The vacuum melting of C103 niobium alloy is a crucial step in the production of this high-performance material. The key lies in achieving high purity and uniform composition of the ingot through a high vacuum environment and multiple melting processes, which lays the foundation for its subsequent processing and excellent performance. It enhances its strength through solid solution strengthening (Hf, Ti, Zr are incorporated into the Nb matrix) and dispersion strengthening (compounds are formed by Hf and C, O). It also possesses excellent high-temperature properties, good plasticity and weldability, making it an ideal material for manufacturing aerospace high-temperature components such as rocket engine nozzles and thrust chambers.
The melting of C103 alloy mainly adopts vacuum self-dissolution arc melting (VAR) or electron beam melting (EBM). Due to the presence of high-melting-point niobium and low-melting-point titanium and zirconium in the alloy, ensuring uniform composition is the core difficulty of the process. Preparation of electrodes: This is the preparatory stage before melting. One of the core methods is the self-dissolution electrode method, which involves first using powder metallurgy or welding methods to form a "self-dissolution electrode" with initially uniform composition from the alloy elements. For example, one process is to first sinter W, Ta, and Nb powders into an intermediate alloy, then weld Hf, Ti, and Zr plates on its surface, and finally form the self-dissolution electrode.
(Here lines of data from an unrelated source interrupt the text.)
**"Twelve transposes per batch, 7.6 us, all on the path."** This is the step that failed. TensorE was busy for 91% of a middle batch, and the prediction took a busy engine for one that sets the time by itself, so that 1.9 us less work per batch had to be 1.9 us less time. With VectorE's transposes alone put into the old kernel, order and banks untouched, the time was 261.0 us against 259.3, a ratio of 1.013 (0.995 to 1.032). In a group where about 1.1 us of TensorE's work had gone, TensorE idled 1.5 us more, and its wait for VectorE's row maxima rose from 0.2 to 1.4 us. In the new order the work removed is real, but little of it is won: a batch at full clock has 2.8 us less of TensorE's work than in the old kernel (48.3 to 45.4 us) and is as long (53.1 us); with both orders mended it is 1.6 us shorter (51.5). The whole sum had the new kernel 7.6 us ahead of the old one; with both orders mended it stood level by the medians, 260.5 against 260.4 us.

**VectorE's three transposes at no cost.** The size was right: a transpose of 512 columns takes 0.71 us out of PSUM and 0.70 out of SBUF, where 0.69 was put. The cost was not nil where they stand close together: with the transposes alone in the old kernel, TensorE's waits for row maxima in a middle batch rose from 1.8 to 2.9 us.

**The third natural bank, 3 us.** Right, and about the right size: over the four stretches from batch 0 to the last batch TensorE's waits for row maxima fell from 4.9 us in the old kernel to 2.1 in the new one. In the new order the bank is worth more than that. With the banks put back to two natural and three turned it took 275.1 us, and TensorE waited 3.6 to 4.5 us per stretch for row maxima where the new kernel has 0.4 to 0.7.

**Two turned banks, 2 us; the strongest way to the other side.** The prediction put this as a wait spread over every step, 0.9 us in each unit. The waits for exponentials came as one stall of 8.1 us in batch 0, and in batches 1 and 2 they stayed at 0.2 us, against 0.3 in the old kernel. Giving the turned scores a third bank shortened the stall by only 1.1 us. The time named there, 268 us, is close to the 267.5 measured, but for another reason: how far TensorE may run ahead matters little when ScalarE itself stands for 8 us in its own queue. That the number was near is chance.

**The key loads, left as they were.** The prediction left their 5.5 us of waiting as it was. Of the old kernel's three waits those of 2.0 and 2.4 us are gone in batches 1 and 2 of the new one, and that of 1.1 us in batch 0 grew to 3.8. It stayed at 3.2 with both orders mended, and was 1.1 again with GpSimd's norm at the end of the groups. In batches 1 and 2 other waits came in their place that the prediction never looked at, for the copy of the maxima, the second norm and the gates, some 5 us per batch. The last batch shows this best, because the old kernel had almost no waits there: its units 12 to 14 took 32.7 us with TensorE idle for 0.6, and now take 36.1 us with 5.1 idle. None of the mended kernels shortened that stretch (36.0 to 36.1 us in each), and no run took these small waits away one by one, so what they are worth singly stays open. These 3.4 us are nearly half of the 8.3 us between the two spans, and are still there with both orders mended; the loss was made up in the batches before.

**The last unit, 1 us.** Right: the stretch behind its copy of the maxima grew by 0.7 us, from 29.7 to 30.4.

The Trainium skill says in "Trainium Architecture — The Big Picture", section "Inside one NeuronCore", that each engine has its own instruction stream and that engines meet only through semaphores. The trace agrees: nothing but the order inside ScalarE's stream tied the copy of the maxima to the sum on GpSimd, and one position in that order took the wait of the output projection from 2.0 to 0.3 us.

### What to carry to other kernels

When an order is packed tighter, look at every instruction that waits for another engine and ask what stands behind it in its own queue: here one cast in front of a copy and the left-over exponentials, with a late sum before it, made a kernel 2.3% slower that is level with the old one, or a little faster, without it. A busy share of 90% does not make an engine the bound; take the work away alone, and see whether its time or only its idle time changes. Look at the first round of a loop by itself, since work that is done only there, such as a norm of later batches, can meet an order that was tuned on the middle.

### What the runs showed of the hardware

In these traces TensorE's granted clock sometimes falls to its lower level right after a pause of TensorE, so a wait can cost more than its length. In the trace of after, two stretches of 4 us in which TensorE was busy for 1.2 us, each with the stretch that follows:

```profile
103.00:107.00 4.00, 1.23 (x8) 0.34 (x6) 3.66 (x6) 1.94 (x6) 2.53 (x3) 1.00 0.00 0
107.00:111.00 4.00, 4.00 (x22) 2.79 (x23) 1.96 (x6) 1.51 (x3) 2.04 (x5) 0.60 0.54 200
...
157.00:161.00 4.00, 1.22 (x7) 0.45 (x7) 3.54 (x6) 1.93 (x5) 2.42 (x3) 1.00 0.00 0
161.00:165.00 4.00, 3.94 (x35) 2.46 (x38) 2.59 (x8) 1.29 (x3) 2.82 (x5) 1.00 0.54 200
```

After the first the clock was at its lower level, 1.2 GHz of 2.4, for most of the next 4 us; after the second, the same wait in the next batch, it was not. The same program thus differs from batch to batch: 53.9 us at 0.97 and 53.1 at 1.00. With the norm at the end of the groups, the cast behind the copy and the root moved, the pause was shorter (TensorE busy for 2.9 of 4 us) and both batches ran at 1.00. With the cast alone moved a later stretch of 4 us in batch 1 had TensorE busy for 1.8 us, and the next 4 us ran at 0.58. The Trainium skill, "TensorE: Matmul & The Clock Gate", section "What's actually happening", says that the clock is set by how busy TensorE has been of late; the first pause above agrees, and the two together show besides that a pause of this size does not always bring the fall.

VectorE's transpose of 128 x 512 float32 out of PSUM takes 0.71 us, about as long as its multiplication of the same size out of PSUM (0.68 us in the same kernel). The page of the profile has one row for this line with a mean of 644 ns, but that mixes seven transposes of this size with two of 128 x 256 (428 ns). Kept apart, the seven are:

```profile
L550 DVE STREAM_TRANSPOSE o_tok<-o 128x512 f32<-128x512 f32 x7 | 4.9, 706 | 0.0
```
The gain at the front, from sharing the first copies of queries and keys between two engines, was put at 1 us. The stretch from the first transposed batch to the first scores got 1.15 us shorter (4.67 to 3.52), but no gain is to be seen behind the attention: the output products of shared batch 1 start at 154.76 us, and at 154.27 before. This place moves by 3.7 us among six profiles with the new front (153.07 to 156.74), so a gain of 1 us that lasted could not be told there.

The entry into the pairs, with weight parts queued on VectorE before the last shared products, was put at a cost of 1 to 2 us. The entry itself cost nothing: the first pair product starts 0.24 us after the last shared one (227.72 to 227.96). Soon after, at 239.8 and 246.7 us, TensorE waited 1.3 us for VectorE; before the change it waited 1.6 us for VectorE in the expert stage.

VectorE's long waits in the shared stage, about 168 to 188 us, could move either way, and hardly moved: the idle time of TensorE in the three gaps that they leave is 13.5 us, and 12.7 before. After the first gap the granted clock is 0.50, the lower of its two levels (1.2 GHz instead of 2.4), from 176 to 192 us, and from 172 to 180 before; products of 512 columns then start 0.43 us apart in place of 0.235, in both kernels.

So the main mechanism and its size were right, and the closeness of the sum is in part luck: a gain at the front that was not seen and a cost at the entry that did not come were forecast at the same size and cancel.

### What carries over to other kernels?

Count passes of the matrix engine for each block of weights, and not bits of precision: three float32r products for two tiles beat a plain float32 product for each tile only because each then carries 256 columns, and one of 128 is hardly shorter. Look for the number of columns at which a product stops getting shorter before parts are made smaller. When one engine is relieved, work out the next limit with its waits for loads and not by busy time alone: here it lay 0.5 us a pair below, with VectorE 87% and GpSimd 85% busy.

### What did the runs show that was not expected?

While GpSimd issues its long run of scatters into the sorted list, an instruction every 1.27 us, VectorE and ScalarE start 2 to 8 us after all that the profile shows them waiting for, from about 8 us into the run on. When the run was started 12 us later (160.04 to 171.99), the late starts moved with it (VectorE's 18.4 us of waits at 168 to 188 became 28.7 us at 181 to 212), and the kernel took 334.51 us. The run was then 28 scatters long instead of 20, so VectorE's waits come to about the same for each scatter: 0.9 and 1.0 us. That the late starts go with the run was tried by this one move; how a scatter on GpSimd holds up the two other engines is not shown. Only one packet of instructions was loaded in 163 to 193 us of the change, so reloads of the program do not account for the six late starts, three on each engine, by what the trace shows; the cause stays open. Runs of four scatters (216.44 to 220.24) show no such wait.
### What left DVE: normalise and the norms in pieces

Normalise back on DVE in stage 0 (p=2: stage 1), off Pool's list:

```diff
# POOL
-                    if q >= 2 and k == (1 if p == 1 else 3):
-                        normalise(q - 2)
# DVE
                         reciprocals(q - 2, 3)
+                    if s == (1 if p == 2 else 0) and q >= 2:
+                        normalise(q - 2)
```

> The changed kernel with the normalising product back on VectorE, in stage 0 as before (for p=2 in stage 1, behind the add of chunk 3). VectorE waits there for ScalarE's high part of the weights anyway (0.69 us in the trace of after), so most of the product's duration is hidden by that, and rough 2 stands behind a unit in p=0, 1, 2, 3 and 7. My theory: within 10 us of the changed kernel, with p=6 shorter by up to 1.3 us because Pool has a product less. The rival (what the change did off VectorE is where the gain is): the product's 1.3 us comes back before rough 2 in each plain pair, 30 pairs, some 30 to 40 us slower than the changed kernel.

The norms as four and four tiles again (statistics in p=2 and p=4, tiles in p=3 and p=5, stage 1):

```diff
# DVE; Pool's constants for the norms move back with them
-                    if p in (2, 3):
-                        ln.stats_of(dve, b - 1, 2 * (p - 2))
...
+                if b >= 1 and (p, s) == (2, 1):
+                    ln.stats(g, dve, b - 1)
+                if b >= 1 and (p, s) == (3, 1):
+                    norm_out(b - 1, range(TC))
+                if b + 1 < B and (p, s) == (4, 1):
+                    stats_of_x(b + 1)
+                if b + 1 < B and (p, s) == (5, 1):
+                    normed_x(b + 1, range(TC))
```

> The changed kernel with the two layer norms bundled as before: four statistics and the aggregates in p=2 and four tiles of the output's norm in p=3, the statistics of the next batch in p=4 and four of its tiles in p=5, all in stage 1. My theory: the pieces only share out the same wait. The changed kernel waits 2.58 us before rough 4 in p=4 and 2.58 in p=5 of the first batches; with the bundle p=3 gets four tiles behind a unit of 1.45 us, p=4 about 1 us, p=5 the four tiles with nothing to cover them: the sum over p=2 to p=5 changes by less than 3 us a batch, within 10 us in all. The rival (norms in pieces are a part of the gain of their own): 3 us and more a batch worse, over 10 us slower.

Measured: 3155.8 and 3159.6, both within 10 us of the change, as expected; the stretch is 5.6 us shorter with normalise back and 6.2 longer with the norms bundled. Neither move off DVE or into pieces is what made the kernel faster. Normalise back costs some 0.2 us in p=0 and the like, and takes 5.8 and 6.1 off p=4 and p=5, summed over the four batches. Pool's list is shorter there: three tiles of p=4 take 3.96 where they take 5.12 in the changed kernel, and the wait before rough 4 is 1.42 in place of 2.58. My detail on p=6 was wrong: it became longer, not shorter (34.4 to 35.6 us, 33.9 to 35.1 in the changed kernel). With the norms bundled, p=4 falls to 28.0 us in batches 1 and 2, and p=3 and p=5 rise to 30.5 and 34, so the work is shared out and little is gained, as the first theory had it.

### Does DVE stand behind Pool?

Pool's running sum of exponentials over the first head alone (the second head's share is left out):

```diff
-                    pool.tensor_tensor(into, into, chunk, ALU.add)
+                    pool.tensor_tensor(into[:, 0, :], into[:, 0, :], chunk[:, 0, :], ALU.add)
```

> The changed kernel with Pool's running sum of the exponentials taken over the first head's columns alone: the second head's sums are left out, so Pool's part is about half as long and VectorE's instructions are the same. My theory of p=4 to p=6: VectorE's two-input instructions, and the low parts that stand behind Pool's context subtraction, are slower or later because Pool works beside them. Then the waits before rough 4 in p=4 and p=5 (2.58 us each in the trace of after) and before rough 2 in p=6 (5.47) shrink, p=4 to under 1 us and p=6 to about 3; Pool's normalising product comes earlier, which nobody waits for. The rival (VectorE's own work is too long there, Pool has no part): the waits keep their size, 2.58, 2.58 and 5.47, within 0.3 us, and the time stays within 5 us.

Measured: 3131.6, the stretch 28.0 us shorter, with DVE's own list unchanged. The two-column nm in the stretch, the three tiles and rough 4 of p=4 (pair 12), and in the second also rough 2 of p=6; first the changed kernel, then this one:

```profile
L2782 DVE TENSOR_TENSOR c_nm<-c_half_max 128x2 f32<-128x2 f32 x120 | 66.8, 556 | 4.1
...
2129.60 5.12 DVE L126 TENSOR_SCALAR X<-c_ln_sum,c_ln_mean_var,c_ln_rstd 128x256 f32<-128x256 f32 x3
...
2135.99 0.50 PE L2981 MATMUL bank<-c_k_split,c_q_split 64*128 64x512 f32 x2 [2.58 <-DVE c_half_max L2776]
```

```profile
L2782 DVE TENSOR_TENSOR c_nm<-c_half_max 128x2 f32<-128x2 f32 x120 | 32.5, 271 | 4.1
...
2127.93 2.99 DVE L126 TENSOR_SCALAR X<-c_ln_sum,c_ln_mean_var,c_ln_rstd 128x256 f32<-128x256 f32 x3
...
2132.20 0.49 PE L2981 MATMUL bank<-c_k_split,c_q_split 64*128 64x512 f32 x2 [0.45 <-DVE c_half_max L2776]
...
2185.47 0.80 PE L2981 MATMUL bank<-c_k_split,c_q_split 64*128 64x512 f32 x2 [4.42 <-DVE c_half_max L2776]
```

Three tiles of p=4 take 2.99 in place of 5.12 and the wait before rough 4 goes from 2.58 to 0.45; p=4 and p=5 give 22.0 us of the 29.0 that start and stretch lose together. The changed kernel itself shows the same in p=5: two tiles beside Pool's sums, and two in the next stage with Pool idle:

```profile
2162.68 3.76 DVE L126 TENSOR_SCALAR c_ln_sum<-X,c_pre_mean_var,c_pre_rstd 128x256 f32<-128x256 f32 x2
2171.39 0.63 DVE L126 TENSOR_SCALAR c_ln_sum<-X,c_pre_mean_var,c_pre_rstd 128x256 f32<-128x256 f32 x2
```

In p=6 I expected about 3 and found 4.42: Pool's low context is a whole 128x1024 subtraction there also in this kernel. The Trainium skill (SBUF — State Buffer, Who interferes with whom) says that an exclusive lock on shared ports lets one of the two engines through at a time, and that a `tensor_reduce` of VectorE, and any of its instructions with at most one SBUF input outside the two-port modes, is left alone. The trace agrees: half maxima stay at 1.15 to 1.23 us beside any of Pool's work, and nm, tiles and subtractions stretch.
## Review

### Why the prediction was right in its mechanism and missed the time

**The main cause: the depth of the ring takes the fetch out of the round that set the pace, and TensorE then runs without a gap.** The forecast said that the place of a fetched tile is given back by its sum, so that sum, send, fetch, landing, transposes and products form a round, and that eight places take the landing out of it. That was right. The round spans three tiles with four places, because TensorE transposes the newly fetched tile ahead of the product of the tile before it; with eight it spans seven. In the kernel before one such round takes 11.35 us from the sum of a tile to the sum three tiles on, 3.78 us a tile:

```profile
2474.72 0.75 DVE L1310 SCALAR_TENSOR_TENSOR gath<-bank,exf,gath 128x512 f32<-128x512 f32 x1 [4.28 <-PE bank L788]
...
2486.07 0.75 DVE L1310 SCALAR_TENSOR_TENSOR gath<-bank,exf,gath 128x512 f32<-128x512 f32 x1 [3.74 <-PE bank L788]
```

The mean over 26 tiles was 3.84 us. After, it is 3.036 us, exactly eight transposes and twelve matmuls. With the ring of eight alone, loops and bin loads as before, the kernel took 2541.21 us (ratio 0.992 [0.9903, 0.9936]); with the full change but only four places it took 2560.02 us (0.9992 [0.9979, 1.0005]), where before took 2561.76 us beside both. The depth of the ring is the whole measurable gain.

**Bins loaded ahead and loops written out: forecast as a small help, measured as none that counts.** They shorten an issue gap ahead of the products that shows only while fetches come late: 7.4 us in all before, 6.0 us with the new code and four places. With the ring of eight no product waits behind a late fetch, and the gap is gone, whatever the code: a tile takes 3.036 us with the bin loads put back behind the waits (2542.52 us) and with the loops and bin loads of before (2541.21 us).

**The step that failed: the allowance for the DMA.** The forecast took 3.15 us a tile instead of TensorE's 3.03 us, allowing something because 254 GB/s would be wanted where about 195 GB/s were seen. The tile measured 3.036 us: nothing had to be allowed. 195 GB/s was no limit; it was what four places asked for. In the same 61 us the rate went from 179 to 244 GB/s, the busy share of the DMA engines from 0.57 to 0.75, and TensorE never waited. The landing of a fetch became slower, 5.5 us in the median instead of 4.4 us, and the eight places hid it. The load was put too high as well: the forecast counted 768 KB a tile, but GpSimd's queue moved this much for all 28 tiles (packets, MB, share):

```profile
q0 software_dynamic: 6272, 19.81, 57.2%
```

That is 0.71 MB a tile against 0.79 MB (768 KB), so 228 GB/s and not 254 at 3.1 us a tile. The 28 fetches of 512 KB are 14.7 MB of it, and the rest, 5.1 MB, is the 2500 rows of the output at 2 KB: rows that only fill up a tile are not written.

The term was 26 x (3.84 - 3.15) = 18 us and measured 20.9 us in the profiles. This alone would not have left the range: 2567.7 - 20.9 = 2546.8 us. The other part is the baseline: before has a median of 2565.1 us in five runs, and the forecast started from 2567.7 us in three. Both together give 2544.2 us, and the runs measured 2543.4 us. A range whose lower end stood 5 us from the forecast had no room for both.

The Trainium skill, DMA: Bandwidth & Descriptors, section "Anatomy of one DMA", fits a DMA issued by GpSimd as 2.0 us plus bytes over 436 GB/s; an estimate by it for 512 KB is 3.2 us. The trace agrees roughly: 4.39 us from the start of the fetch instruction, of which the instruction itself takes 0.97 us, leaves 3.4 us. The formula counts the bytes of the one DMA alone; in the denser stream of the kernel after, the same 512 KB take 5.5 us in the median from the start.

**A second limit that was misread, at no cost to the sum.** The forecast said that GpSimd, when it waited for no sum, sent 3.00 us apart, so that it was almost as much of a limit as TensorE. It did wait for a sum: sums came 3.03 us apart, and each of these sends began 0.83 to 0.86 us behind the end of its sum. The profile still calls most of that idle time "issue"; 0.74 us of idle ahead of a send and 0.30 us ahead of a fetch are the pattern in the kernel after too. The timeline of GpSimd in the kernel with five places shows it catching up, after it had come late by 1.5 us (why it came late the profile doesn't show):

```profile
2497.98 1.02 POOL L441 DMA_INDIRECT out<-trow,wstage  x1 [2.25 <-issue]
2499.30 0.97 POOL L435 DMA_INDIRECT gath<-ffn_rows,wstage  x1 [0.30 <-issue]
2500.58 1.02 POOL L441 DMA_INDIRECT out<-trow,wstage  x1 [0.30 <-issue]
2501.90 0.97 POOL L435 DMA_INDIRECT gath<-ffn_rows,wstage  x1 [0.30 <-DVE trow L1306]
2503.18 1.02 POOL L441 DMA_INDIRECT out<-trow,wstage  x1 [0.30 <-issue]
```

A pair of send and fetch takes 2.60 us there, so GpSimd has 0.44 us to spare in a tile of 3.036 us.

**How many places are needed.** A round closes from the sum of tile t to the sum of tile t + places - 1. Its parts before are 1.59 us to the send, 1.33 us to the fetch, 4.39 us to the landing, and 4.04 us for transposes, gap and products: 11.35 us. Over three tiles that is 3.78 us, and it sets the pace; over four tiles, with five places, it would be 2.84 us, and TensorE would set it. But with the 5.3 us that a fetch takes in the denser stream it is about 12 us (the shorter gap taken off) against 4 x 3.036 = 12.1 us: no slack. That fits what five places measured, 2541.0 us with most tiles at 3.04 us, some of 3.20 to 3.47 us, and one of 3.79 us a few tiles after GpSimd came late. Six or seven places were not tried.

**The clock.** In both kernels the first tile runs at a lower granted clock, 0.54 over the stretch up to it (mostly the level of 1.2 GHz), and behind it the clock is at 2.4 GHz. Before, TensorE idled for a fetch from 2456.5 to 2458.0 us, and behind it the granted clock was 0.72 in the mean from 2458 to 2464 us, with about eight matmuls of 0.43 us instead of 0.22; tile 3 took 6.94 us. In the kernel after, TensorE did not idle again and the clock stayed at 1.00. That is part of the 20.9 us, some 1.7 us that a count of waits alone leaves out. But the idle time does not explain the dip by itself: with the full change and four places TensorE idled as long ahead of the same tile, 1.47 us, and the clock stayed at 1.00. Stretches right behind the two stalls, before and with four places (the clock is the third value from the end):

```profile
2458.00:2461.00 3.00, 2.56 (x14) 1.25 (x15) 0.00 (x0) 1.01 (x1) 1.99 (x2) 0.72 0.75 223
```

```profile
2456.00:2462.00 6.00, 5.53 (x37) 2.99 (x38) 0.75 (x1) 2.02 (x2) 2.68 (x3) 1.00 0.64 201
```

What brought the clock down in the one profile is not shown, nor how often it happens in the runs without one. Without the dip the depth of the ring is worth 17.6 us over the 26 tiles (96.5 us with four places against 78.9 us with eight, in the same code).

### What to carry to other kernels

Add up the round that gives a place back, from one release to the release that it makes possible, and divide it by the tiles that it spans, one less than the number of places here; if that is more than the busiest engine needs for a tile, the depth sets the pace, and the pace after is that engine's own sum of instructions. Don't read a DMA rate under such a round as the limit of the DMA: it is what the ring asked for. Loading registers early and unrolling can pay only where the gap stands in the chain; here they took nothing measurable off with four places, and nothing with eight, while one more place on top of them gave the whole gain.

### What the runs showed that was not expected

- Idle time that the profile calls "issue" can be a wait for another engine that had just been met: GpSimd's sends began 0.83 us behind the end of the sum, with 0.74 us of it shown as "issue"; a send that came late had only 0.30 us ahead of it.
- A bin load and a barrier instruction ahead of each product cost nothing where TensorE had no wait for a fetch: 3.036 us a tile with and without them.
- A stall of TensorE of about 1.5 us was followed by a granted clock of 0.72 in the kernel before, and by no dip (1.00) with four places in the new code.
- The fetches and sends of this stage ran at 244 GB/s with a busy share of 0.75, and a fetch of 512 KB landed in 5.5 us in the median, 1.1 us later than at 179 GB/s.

Vacuum melting involves placing the prepared electrodes into a vacuum furnace for melting. A high vacuum environment is crucial as it can effectively remove gases (such as O, N, H) and volatile impurities from the metal, preventing the alloy from oxidizing at high temperatures. Melting usually requires two to three cycles (i.e., secondary melting or tertiary melting), and each remelting process can further improve the chemical composition uniformity of the ingot and reduce segregation and defects. The ingots obtained from melting cannot be used directly. They need to undergo high-temperature homogenization treatment to eliminate casting stresses and further uniform the structure. Then, through plastic processing methods such as forging, extrusion, and rolling, the ingots are processed into the required plates, rods, tubes, or forgings. During the processing, vacuum annealing is also interspersed to eliminate work hardening and restore the plasticity of the material.
Key control points for vacuum degree throughout the process: ≤5×10⁻³ Pa (VAR), ≤1×10⁻⁴ Pa (EBM), to prevent Hf/Ti from oxidizing and forming hard and brittle inclusions. Uniform composition, precise electrode ratio, stable melting rate, multiple melts, avoiding Hf/Ti segregation. Molten pool control: stable arc/electron beam, appropriate molten pool depth, preventing component stratification and porosity. Cooling speed: strong cooling of water-cooled copper crucible, refining grains, reducing columnar crystals, improving subsequent processing performance. Impurity control: high-purity raw materials, clean furnace chamber, no graphite contamination (C103 avoids brittle carbon).
The post-casting treatment involves uniform annealing at 1600°C for 3 hours, under vacuum/argon protection, with furnace cooling, to eliminate dendritic segregation and improve plasticity.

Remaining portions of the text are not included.